USCIS is more likely to challenge occupations in emerging fields since its prevailing wage and reference tools are often out-of-date and do not reflect current employment trends. The data analyst and data scientist positions are not found in the OFLC prevailing wage system employed by DOL although it is an important emerging field within the United States. Its relegation to the “Computer Occupations, All Other” category for prevailing wage purposes has been cited by USCIS as evidence that the data analyst category is a generic one without any specific educational requirements. The failure of USCIS to keep up with market trends means it sometimes needs to be educated within the H-1B Petition of emerging new job categories and the specific educational fields that are related. Therefore, it is sometimes necessary to solicit letters from associations and organizations serving that field to describe degree requirements for an emerging occupation or to solicit an evaluation from a professor who can offer his expertise in a detailed letter that explains how the occupational trend in an emerging field requires a specific bachelor’s degree that has only recently become the industry standard.
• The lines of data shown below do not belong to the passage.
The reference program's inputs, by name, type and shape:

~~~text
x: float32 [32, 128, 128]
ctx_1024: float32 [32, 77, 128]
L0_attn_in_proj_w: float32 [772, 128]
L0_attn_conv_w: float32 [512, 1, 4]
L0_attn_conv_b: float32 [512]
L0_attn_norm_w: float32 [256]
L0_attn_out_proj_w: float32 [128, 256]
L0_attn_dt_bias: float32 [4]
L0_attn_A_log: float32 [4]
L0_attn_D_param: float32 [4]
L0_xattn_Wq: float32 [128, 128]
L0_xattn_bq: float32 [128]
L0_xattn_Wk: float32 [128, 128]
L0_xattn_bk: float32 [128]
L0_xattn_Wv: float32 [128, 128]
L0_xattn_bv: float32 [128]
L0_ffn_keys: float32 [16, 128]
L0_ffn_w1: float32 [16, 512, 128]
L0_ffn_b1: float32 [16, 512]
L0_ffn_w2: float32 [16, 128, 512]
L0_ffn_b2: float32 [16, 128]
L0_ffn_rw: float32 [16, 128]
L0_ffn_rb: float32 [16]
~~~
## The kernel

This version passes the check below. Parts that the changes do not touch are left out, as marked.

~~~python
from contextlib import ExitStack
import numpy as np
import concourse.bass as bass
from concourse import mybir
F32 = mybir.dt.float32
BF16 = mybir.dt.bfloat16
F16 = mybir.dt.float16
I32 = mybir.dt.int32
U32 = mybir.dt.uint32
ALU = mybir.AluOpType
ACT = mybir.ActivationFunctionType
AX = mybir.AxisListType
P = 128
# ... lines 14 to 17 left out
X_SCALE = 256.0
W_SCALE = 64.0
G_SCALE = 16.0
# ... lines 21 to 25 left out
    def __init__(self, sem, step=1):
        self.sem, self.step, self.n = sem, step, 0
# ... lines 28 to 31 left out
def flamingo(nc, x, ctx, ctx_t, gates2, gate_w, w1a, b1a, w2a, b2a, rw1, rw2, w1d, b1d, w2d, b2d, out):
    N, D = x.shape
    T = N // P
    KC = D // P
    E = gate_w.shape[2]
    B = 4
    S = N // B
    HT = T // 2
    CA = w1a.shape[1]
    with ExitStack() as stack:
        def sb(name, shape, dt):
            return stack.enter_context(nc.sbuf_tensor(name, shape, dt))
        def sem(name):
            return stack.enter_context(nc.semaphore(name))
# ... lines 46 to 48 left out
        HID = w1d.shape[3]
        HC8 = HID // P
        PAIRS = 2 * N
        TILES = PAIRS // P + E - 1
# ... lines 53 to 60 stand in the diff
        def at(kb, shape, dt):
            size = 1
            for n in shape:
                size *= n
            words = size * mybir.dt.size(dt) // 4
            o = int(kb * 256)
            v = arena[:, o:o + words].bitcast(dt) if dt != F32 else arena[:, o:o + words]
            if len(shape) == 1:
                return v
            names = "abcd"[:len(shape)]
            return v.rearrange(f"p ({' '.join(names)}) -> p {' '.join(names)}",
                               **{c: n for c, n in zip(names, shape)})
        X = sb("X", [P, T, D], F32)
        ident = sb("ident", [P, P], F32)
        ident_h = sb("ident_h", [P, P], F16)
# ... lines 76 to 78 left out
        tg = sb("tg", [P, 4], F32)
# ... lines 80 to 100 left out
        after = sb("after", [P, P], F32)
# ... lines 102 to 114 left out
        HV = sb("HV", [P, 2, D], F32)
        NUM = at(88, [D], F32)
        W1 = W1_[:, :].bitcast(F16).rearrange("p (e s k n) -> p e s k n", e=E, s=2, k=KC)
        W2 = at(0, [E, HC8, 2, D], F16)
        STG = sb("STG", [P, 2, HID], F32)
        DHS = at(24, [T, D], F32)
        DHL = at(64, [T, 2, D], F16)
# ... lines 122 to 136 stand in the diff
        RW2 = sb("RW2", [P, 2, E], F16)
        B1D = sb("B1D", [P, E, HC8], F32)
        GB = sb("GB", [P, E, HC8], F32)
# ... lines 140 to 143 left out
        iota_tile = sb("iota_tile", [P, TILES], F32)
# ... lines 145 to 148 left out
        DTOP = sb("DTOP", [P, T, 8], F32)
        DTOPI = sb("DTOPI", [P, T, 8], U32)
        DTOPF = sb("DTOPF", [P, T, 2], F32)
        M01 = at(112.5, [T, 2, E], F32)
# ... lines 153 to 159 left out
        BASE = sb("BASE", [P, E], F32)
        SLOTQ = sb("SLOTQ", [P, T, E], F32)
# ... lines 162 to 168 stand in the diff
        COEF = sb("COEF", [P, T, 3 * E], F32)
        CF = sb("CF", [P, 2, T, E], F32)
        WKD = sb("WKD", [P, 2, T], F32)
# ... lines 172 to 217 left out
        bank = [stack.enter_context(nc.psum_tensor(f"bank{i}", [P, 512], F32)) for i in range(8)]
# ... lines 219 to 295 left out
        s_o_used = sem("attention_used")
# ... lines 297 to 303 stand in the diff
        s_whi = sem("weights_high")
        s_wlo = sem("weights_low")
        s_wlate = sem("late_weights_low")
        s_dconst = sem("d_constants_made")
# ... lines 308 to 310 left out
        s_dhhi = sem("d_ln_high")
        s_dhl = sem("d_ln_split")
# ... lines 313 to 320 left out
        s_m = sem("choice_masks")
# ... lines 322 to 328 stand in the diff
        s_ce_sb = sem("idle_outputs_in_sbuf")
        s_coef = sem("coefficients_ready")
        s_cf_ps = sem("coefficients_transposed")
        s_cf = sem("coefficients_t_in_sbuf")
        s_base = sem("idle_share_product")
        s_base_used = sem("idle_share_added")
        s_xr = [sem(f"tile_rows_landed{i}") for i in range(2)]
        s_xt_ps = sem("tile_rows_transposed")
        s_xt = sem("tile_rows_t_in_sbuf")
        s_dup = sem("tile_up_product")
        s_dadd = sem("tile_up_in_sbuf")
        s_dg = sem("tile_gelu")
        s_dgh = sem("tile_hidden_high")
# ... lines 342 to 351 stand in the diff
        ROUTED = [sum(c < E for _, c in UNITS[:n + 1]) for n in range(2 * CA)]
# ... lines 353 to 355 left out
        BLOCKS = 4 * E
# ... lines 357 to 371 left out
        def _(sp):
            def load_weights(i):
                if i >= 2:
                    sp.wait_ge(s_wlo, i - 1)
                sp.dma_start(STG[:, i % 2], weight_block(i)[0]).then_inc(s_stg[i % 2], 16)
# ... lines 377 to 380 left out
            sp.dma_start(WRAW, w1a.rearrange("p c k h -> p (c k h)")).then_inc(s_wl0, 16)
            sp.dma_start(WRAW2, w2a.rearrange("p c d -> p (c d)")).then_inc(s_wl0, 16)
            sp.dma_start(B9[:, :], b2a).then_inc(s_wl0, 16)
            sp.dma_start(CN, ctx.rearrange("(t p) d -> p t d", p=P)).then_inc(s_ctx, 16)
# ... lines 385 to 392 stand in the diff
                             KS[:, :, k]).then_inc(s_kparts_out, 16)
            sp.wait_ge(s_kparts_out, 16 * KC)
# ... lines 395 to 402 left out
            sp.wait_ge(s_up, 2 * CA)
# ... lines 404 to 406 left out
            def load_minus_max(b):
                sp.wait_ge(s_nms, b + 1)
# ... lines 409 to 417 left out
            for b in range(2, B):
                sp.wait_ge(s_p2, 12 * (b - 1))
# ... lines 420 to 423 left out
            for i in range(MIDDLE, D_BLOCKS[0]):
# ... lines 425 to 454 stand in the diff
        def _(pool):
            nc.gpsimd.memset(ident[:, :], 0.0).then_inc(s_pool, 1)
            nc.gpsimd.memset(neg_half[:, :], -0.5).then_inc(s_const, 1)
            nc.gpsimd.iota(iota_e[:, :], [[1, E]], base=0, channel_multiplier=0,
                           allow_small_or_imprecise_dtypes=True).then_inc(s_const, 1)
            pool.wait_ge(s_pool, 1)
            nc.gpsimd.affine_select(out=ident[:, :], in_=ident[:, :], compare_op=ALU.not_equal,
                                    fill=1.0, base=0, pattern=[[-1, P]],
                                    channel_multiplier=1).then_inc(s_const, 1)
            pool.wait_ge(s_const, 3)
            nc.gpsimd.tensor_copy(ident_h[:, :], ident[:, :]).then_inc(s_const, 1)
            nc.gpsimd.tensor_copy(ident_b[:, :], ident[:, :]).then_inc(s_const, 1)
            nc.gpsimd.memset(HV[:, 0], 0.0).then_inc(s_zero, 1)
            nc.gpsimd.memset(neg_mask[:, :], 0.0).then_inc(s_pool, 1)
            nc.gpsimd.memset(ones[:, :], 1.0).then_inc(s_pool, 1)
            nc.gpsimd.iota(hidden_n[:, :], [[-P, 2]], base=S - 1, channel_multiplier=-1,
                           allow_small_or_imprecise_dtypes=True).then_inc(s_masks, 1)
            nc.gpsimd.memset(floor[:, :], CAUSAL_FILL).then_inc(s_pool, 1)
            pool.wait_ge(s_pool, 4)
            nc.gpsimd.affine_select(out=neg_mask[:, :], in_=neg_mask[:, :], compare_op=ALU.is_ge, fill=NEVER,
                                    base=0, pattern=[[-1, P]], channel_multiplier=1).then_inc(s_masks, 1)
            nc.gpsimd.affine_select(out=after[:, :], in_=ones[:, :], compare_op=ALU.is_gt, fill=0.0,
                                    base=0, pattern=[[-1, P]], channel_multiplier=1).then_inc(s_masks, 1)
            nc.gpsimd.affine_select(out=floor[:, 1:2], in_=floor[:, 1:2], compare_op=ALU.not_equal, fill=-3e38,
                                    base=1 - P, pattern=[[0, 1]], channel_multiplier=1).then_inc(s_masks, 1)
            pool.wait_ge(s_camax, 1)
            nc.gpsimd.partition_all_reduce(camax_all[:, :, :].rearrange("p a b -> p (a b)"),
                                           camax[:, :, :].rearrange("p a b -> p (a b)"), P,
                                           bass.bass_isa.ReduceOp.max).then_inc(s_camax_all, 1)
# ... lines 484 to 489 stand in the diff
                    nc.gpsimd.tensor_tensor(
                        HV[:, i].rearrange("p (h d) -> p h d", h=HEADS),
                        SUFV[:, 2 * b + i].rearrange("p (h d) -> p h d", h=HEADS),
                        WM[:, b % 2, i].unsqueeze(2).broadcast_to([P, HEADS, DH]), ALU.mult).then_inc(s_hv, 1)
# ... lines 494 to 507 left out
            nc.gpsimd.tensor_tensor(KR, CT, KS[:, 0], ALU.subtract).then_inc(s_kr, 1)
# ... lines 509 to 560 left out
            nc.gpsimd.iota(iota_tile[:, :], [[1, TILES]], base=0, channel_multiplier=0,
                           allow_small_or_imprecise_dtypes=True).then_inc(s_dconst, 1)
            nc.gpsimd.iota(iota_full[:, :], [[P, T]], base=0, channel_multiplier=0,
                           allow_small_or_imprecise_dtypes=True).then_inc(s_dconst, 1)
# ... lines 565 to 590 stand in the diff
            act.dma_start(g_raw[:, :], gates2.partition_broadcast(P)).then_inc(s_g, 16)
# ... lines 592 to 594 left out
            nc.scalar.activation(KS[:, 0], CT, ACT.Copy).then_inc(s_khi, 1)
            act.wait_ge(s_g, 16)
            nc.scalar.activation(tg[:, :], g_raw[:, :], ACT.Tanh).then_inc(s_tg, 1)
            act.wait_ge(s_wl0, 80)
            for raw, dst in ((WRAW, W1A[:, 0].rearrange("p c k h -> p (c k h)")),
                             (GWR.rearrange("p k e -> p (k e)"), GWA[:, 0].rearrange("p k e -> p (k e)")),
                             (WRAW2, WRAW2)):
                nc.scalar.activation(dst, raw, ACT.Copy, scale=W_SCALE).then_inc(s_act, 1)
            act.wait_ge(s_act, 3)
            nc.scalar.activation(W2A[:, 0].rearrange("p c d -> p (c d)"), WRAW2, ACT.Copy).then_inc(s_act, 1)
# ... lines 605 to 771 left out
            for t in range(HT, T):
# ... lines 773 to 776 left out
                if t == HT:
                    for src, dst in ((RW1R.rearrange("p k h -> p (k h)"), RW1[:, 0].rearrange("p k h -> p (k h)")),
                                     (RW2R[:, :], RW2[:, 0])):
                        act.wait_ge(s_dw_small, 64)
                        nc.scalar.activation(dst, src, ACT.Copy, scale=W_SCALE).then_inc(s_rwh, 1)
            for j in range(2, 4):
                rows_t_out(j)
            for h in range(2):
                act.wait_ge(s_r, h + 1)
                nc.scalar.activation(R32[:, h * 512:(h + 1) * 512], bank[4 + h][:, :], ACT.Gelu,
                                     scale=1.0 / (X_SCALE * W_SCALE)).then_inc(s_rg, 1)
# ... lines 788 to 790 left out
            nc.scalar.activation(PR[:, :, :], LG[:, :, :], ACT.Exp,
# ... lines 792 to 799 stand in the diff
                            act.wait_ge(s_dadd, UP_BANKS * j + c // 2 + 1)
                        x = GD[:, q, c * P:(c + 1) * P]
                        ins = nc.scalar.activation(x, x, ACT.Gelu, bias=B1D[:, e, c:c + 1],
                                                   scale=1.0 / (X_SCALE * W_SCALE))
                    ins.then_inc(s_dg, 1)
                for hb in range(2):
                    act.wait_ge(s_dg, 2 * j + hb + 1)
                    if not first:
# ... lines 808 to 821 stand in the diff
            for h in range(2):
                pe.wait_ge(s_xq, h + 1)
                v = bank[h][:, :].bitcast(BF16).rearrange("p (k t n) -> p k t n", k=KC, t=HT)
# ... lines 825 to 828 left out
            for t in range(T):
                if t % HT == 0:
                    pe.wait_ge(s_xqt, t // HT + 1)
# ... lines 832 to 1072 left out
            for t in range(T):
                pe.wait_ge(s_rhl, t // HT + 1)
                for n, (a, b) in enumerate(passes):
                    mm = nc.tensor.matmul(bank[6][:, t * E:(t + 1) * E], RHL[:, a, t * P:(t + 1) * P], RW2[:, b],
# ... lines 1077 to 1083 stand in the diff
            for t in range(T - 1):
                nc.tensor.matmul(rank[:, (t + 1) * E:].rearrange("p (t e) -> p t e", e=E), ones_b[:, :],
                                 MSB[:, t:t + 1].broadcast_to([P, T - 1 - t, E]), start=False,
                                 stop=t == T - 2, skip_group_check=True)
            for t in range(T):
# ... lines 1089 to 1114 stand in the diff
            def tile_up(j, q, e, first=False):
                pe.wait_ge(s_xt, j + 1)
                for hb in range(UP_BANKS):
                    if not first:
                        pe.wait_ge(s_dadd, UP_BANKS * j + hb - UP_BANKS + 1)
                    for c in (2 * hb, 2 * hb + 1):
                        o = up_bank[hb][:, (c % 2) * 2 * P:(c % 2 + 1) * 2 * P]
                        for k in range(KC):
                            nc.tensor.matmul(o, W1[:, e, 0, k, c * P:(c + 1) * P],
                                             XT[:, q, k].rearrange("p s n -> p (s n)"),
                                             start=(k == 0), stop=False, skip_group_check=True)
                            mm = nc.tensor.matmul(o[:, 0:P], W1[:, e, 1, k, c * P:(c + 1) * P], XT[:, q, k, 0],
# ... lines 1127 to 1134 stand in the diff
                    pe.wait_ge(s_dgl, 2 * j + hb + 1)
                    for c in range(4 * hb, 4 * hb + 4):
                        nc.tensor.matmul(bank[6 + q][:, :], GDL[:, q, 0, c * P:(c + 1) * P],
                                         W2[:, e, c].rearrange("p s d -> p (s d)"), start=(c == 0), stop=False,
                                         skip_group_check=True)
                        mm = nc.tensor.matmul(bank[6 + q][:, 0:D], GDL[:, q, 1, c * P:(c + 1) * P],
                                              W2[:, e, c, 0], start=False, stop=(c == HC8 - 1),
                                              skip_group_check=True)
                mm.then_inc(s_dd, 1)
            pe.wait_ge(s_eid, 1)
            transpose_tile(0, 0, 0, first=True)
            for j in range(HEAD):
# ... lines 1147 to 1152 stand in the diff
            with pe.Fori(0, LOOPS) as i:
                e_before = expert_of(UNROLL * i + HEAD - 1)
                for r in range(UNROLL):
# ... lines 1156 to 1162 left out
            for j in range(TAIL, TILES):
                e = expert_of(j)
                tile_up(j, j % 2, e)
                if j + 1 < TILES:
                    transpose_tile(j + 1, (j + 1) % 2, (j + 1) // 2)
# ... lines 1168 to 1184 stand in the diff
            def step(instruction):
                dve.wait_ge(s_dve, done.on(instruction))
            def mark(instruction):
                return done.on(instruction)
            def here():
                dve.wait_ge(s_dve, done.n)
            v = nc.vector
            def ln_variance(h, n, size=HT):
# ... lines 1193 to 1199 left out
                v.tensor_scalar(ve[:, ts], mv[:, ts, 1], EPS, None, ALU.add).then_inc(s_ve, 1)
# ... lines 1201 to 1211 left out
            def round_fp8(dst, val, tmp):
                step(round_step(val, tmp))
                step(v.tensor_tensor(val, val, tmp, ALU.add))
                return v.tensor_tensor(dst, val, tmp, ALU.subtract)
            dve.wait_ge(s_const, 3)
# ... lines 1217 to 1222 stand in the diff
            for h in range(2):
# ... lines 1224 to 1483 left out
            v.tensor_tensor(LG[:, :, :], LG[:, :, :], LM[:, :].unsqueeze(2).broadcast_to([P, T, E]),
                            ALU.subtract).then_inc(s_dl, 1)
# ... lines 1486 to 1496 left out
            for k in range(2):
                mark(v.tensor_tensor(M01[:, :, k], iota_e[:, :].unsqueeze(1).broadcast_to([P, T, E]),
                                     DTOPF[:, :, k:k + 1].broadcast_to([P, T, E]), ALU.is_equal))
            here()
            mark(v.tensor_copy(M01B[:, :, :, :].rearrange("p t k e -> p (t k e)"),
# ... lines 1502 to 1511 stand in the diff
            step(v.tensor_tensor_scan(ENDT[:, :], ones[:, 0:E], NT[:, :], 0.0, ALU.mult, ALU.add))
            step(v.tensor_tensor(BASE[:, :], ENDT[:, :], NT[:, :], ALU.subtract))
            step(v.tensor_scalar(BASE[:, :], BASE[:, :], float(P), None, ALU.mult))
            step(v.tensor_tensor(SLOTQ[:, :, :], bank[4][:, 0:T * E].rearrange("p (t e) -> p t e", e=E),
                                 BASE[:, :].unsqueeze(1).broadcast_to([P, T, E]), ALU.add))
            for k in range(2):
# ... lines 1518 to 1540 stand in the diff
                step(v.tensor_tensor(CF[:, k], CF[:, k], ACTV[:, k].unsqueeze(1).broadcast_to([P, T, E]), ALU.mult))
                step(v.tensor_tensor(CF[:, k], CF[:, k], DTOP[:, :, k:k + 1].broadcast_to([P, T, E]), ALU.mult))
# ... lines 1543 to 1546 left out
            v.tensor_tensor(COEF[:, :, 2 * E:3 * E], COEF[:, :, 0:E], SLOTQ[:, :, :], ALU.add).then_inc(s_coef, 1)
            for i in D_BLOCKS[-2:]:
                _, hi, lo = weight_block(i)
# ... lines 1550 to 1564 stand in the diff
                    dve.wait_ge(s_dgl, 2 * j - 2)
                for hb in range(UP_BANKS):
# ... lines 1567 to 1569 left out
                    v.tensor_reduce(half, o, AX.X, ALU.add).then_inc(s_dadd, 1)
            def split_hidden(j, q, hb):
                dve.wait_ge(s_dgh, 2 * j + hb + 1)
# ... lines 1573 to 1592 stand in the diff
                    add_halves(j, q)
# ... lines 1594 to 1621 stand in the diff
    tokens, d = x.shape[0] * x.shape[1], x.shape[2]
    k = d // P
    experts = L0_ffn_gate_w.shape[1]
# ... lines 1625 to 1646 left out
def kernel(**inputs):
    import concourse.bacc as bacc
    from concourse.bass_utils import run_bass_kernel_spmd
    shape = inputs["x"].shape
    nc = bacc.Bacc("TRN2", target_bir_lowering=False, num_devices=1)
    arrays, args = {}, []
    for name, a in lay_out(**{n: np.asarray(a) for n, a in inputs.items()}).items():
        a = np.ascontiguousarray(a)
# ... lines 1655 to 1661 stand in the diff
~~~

Although H-1B Petitions are defined by statutes and regulations that have been around for years and are little changed over the past decade, USCIS fluctuates in how strictly it will apply those laws to its adjudication of H-1B Petitions. There are periods marked by lax enforcement and ones where arbitrariness becomes a common factor in the decisions rendered. Despite this ebb and flow, the focus is almost always on the job description and whether it adequately describes a position that meets the threshold for specialty occupations. Therefore, the best mitigation to this unpredictability is in the initial preparation of the H-1B Petition. If it is detailed and assimilates processes that are linked to an educational background in a specific educational field, then it will greatly increase the likelihood of it being approved without USCIS challenging any aspect of the representations made.
The opinions provided in this overview are not intended as legal advice and should not be considered to diminish the importance of seeking individualized assessment of your case by a qualified attorney who regularly handles immigration matters.